[[ SUPPLIED INFORMATION open ]]
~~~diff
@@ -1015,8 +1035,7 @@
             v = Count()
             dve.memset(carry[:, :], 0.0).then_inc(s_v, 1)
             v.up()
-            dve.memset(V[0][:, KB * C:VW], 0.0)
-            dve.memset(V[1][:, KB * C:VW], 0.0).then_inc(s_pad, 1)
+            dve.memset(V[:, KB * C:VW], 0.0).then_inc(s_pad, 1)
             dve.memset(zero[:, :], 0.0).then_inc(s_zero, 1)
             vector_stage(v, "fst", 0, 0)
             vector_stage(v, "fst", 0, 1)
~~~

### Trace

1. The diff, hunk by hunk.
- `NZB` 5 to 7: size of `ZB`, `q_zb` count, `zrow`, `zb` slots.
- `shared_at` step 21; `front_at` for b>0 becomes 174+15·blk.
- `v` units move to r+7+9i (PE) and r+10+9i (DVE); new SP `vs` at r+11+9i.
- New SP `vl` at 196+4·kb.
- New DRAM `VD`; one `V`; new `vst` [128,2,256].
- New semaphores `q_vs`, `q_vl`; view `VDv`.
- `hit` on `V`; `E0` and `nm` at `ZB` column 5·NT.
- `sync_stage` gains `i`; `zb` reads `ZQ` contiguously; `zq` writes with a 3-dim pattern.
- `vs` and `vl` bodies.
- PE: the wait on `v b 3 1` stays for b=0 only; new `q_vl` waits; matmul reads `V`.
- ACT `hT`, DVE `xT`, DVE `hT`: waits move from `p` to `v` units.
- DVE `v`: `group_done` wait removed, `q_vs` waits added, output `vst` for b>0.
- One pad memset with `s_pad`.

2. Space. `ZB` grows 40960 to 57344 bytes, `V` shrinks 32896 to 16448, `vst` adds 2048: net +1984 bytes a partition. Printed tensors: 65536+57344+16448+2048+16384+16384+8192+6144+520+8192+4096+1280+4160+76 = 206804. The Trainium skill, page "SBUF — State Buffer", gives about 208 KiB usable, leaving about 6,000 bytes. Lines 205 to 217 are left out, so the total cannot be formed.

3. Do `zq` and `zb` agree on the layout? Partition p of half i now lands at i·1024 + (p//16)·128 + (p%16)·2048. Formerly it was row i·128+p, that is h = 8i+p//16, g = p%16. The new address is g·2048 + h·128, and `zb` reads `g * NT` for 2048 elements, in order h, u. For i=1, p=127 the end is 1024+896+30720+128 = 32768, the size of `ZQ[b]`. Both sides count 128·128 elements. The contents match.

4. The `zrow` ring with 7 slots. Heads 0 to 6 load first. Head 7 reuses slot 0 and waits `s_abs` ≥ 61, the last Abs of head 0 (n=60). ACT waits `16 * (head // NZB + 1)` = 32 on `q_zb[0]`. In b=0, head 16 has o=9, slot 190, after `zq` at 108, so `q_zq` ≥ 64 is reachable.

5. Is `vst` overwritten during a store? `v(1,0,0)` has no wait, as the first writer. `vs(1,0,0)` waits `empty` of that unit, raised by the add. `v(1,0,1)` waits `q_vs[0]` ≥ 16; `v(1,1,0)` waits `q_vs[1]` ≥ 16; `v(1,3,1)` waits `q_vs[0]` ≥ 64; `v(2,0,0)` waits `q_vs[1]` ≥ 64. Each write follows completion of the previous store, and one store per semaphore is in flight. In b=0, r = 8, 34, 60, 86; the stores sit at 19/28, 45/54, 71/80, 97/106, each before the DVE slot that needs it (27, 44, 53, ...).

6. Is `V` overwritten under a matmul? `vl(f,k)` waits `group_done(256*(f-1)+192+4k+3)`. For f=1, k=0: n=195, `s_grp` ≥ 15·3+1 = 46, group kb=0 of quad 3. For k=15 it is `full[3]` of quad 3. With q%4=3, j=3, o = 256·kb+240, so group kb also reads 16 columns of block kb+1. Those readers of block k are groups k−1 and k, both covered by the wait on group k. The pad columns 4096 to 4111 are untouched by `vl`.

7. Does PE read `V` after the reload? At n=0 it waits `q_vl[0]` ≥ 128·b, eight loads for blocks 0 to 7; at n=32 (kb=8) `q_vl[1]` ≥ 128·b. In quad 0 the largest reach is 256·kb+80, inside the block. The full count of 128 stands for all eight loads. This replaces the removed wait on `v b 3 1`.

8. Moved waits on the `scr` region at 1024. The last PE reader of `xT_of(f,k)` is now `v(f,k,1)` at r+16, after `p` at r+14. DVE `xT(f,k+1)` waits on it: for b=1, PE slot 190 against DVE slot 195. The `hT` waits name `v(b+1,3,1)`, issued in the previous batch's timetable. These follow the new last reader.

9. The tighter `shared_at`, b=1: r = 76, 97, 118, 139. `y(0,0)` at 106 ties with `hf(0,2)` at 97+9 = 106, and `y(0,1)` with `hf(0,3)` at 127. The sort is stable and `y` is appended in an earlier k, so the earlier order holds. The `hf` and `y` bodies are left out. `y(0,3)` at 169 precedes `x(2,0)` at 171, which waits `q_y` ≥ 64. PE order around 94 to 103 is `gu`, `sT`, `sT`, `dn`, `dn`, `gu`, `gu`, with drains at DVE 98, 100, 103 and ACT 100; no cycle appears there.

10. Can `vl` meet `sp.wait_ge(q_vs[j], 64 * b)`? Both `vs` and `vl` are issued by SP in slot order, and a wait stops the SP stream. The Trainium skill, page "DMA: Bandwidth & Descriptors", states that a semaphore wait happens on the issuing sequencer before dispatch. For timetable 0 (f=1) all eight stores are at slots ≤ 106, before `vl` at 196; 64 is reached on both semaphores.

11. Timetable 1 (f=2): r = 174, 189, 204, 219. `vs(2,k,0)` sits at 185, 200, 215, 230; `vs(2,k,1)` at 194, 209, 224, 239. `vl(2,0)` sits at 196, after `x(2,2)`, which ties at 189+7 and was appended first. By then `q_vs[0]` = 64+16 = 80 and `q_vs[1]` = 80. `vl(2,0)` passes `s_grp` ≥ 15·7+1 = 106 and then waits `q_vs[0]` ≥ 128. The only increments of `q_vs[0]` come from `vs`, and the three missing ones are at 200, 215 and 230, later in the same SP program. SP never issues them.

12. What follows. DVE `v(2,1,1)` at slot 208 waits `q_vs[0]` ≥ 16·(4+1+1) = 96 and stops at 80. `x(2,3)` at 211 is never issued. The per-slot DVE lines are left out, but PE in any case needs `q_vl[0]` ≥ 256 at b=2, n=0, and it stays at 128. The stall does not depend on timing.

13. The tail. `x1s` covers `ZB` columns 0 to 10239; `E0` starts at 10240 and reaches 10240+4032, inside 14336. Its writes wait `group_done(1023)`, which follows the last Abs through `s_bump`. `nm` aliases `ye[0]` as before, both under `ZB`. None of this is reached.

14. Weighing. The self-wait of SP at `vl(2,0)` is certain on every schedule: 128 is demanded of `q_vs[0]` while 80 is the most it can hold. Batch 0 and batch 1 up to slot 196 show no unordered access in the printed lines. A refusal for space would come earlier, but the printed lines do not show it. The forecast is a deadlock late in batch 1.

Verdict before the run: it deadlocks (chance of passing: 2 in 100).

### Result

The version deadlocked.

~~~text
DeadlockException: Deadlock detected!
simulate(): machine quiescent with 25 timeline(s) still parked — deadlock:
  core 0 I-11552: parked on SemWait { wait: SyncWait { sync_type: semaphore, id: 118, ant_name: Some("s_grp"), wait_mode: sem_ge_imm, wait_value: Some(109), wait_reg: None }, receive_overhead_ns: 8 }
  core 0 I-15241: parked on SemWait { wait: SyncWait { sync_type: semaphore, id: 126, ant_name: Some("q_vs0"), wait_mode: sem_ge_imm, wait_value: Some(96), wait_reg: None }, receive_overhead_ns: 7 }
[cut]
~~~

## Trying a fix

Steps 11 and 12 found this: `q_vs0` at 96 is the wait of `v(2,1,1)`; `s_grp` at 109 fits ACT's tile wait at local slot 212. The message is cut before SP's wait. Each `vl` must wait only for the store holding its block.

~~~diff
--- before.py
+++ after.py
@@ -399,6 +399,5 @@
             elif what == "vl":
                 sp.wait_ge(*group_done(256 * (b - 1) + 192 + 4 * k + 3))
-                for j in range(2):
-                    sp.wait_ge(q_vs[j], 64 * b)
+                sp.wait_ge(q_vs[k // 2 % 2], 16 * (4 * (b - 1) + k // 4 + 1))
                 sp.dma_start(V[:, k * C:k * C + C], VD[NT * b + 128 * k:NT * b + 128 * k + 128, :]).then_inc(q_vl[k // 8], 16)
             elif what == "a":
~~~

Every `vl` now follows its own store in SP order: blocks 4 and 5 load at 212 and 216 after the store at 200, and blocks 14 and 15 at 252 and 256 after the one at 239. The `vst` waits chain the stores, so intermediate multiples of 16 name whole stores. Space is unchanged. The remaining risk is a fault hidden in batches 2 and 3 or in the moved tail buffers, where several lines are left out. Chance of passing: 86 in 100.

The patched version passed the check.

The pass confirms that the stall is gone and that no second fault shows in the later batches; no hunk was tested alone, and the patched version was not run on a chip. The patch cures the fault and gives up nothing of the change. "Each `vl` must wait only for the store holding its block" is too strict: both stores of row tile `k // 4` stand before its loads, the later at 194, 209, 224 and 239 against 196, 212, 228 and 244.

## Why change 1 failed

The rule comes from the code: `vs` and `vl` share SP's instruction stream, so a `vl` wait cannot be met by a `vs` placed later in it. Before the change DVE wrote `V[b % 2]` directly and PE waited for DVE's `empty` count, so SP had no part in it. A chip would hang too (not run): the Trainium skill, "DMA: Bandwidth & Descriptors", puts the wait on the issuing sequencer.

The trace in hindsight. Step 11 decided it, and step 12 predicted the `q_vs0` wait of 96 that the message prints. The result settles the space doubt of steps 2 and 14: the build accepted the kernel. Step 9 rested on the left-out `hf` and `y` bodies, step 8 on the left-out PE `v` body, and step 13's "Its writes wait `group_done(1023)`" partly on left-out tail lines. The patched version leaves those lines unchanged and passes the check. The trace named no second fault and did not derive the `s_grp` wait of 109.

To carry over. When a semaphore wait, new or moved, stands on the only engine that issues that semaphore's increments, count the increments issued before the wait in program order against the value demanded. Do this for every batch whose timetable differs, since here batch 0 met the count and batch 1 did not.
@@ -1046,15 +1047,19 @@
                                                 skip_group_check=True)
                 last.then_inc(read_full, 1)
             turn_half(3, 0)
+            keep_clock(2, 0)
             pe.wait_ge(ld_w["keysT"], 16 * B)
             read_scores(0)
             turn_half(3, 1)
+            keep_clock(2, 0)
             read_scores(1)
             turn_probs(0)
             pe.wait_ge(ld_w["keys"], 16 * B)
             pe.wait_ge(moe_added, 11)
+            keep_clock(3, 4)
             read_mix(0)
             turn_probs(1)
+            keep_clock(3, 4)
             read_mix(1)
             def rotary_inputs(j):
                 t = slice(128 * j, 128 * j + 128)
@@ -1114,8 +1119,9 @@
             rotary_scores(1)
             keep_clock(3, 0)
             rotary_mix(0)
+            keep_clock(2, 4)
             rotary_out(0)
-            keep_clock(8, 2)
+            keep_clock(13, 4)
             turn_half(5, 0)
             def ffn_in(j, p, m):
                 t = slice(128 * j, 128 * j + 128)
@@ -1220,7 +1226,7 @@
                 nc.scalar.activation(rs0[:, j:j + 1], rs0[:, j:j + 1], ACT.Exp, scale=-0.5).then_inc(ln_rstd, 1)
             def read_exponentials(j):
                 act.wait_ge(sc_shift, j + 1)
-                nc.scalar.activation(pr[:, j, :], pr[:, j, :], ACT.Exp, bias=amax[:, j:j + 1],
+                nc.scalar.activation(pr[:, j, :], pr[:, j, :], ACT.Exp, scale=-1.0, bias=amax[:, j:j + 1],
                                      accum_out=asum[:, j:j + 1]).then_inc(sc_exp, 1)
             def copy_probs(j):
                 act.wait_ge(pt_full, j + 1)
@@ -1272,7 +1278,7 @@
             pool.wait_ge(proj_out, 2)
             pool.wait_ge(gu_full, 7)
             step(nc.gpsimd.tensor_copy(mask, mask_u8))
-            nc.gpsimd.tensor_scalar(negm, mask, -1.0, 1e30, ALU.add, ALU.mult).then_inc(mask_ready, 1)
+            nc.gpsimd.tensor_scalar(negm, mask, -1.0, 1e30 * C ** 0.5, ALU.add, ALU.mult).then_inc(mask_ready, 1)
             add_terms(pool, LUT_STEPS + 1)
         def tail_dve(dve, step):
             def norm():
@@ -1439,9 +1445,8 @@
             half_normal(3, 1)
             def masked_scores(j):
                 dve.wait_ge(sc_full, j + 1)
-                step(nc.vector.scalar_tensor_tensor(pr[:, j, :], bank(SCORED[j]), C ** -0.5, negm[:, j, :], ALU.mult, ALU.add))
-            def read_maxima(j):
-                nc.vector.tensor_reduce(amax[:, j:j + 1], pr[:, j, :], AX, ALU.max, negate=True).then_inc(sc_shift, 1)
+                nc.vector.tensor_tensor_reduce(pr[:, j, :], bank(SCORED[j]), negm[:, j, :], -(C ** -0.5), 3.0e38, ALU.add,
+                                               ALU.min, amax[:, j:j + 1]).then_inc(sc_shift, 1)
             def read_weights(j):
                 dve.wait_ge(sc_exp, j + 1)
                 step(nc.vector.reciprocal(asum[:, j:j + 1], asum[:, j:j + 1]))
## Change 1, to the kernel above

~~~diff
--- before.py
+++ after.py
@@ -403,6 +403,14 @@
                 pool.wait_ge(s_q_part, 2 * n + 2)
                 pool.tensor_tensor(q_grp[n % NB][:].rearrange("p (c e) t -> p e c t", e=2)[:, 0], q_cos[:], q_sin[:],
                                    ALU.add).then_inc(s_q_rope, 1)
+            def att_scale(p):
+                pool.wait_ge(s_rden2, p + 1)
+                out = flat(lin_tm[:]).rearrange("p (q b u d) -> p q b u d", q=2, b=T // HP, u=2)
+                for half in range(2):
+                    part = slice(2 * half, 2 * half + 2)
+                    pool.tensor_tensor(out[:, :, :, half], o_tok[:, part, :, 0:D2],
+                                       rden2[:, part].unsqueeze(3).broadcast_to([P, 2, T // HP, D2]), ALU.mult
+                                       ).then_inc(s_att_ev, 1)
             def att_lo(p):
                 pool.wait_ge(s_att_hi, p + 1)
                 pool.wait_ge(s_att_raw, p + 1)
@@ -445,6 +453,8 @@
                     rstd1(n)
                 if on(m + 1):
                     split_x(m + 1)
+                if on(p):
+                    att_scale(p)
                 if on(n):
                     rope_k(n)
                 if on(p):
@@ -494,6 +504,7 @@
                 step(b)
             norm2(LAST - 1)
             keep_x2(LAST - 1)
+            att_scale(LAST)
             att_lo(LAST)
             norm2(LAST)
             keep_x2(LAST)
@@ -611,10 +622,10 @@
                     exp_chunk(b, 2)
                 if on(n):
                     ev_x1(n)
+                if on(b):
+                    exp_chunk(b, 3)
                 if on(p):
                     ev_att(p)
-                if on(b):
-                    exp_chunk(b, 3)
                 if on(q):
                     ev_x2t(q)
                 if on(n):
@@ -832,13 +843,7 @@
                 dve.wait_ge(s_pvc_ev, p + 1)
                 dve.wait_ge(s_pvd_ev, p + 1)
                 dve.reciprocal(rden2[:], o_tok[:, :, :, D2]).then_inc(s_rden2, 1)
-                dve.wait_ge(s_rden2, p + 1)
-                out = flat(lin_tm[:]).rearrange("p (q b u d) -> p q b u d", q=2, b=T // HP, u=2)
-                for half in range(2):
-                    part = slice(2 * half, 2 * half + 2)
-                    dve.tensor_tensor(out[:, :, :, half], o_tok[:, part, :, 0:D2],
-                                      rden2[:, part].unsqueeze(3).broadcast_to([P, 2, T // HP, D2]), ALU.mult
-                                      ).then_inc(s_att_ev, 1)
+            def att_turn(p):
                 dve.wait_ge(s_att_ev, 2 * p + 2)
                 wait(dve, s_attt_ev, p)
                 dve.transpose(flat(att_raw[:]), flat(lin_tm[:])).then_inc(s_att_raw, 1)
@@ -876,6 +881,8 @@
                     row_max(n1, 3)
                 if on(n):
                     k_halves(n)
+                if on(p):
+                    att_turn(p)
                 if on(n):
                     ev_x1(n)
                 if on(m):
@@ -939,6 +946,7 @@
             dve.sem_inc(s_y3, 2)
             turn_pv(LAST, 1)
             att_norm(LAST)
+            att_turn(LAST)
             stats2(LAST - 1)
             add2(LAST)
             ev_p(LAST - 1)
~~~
[[ SUPPLIED INFORMATION closed ]]
TASK ITEM: Pull every line with the word "stops" from the data.

WRITTEN SOLUTION:
10. Can `vl` meet `sp.wait_ge(q_vs[j], 64 * b)`? Both `vs` and `vl` are issued by SP in slot order, and a wait stops the SP stream. The Trainium skill, page "DMA: Bandwidth & Descriptors", states that a semaphore wait happens on the issuing sequencer before dispatch. For timetable 0 (f=1) all eight stores are at slots ≤ 106, before `vl` at 196; 64 is reached on both semaphores.
12. What follows. DVE `v(2,1,1)` at slot 208 waits `q_vs[0]` ≥ 16·(4+1+1) = 96 and stops at 80. `x(2,3)` at 211 is never issued. The per-slot DVE lines are left out, but PE in any case needs `q_vl[0]` ≥ 256 at b=2, n=0, and it stays at 128. The stall does not depend on timing.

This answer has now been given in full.